Lynn Marecek; Andrea Honeycutt Mathis

Practice Test

537.

Plot each point in a rectangular coordinate system.

ⓐ $(2, 5)$
ⓑ $(−1, −3)$
ⓒ $(0, 2)$
ⓓ $(−4, \frac{3}{2})$
ⓔ $(5, 0)$

538.

Which of the given ordered pairs are solutions to the equation $3 x - y = 6 ?$

ⓐ $(3, 3)$ ⓑ $(2, 0)$ ⓒ $(4, −6)$

Find the slope of each line shown.

539.

ⓐ

The figure has a straight line graphed on the x y-coordinate plane. The x-axis runs from negative 10 to 10. The y-axis runs from negative 10 to 10. The line goes through the points (negative 5, 2) (0, negative 1), and (5, negative 4).

ⓑ

The figure has a straight vertical line graphed on the x y-coordinate plane. The x-axis runs from negative 10 to 10. The y-axis runs from negative 10 to 10. The line goes through the points (2, 0) (2, negative 1), and (2, 1).

540.

Find the slope of the line between the points $(5, 2)$ and $(−1, −4) .$

541.

Graph the line with slope $\frac{1}{2}$ containing the point $(−3, −4) .$

542.

Find the intercepts of $4 x + 2 y = −8$ and graph.

Graph the line for each of the following equations.

543.

$y = \frac{5}{3} x - 1$

544.

$y = − x$

545.

$y = 2$

Find the equation of each line. Write the equation in slope-intercept form.

546.

slope $- \frac{3}{4}$ and $y$ -intercept $(0, −2)$

547.

$m = 2,$ point $(−3, −1)$

548.

containing $(10, 1)$ and $(6, −1)$

549.

perpendicular to the line $y = \frac{5}{4} x + 2,$ containing the point $(−10, 3)$

550.

Write the inequality shown by the graph with the boundary line $y = − x - 3 .$

Graph each linear inequality.

551.

$y > \frac{3}{2} x + 5$

552.

$x - y \geq −4$

553.

$y \leq −5 x$

554.

Hiro works two part time jobs in order to earn enough money to meet her obligations of at least $450 a week. Her job at the mall pays $10 an hour and her administrative assistant job on campus pays $15 an hour. How many hours does Hiro need to work at each job to earn at least $450?

ⓐ Let x be the number of hours she works at the mall and let y be the number of hours she works as administrative assistant. Write an inequality that would model this situation.
ⓑ Graph the inequality .
ⓒ Find three ordered pairs $(x, y)$ that would be solutions to the inequality. Then explain what that means for Hiro.

555.

Use the set of ordered pairs to ⓐ determine whether the relation is a function, ⓑ find the domain of the relation, and ⓒ find the range of the relation.

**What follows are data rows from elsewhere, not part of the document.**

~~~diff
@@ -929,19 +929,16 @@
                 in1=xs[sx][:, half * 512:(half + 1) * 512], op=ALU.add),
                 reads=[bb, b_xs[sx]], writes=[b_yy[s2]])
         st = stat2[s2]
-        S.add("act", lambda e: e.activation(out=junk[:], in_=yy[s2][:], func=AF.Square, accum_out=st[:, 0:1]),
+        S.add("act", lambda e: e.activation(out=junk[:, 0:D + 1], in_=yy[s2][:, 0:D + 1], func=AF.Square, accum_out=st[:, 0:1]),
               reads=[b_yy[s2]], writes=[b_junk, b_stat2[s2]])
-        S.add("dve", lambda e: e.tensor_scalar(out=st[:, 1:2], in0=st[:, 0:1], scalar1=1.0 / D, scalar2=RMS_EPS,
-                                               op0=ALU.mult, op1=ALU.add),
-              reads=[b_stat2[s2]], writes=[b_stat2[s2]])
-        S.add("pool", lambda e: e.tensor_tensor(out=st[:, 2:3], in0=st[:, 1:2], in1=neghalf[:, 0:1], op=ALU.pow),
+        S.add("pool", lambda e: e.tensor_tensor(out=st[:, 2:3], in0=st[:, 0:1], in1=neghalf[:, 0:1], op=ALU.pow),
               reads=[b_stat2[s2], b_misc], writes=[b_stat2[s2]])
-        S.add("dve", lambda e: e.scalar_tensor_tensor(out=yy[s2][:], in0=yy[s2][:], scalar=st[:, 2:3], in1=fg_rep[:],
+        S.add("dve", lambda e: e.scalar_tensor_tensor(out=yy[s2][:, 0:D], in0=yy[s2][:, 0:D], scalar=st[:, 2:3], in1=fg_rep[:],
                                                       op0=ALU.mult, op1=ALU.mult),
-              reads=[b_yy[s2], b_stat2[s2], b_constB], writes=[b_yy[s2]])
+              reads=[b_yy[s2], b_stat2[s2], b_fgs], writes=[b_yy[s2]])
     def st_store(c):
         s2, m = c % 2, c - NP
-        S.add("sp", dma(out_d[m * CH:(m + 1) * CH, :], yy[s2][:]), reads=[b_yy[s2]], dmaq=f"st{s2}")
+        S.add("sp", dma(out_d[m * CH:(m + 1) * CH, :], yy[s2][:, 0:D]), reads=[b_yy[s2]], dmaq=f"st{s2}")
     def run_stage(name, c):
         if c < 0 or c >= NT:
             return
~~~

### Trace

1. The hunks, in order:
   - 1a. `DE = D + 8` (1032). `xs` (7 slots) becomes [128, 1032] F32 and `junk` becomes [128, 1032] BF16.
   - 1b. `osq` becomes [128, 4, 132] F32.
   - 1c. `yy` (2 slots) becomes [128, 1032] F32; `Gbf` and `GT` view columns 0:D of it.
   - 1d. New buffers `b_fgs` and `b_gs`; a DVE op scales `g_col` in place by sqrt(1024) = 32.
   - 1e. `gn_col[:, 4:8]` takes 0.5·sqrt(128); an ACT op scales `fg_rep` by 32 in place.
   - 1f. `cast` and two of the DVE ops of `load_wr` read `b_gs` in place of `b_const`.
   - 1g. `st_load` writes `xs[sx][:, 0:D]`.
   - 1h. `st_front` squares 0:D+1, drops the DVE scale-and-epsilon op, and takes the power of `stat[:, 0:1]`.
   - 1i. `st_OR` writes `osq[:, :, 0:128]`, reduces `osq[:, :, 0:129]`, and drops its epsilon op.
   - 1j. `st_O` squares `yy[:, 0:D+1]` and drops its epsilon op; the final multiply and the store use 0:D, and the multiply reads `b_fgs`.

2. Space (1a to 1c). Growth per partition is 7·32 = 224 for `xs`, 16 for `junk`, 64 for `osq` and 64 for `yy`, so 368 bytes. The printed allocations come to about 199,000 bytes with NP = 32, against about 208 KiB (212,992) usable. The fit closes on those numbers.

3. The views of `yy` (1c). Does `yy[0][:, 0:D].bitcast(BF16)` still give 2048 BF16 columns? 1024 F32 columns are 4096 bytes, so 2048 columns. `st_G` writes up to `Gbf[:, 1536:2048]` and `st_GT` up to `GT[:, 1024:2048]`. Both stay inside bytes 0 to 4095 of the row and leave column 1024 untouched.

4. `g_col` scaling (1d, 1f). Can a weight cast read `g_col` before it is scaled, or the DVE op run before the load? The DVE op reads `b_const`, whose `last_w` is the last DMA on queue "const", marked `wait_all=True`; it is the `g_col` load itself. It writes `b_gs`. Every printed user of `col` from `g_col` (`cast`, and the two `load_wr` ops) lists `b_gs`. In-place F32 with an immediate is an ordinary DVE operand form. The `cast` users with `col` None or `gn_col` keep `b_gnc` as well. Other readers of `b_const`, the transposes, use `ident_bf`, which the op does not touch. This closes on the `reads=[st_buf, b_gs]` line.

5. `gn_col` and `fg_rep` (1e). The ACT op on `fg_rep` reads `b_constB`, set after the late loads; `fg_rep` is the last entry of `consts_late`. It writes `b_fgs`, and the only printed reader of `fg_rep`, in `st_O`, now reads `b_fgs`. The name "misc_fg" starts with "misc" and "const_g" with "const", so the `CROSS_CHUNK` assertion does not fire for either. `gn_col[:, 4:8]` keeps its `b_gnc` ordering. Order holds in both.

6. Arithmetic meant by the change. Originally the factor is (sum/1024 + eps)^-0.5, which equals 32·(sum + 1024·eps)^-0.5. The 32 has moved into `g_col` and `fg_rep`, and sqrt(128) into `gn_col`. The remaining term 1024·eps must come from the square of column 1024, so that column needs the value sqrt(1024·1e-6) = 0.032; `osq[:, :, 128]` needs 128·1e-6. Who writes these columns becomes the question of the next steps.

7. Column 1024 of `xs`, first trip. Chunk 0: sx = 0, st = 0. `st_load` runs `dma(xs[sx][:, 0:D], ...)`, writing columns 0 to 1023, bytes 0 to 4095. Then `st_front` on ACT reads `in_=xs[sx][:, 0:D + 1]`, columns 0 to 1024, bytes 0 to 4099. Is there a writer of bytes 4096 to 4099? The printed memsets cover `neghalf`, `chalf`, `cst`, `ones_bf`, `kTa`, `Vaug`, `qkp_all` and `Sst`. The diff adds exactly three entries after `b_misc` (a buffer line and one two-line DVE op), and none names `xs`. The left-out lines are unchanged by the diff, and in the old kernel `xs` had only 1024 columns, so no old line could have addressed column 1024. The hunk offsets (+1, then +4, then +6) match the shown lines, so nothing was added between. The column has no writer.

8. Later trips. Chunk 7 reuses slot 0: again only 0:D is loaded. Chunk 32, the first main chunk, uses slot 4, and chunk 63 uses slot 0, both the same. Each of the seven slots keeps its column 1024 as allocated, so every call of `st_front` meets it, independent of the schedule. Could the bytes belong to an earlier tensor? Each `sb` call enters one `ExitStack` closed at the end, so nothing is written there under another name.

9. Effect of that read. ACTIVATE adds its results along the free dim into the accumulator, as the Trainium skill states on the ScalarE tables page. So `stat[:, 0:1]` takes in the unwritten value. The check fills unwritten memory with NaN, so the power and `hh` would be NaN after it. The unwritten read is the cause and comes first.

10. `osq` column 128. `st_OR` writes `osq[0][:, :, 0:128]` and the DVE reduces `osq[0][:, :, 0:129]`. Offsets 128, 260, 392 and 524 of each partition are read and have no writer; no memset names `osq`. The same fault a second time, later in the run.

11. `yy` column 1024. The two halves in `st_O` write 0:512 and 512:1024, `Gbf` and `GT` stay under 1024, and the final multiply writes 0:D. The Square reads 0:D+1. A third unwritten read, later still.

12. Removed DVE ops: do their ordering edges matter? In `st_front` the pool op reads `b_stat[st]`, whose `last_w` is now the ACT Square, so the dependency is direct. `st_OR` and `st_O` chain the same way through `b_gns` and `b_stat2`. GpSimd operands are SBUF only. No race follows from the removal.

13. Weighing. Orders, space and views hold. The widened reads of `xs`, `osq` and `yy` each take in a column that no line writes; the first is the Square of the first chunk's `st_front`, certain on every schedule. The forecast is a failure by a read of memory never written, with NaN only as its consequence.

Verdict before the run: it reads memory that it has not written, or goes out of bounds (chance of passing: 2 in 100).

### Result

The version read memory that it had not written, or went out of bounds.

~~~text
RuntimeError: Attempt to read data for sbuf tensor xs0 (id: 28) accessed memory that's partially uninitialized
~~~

${(−3, 27), (−2, 8), (−1, 1), (0, 0),$
$(1, 1), (2, 8), (3, 27)}$

556.

$f (x) = 4 x^{2} - 2 x - 3$

557.

For $h (y) = 3 | y - 1 | - 3,$ evaluate $h (−4) .$

558.

Determine whether the graph is the graph of a function. Explain your answer.

The figure has a cube function graphed on the x y-coordinate plane. The x-axis runs from negative 6 to 6. The y-axis runs from negative 6 to 6. The curved line goes through the points (negative 1, 1), (0, 2), and (1, 3).

In the following exercises, ⓐ graph each function ⓑ state its domain and range.
Write the domain and range in interval notation.

559.

$f (x) = x^{2} + 1$

560.

$f (x) = \sqrt{x + 1}$

561.

The figure has a square function graphed on the x y-coordinate plane. The x-axis runs from negative 6 to 6. The y-axis runs from negative 6 to 6. The parabola goes through the points (negative 2, 0), (negative 1, negative 3), (0, negative 4), (1, negative 3), and (2, 0). The lowest point on the graph is (0, negative 4).

ⓐ Find the $x$ -intercepts.
ⓑ Find the $y$ -intercepts.
ⓒ Find $f (−1) .$
ⓓ Find $f (1) .$
ⓔ Find the domain. Write it in interval notation.
ⓕ Find the range. Write it in interval notation.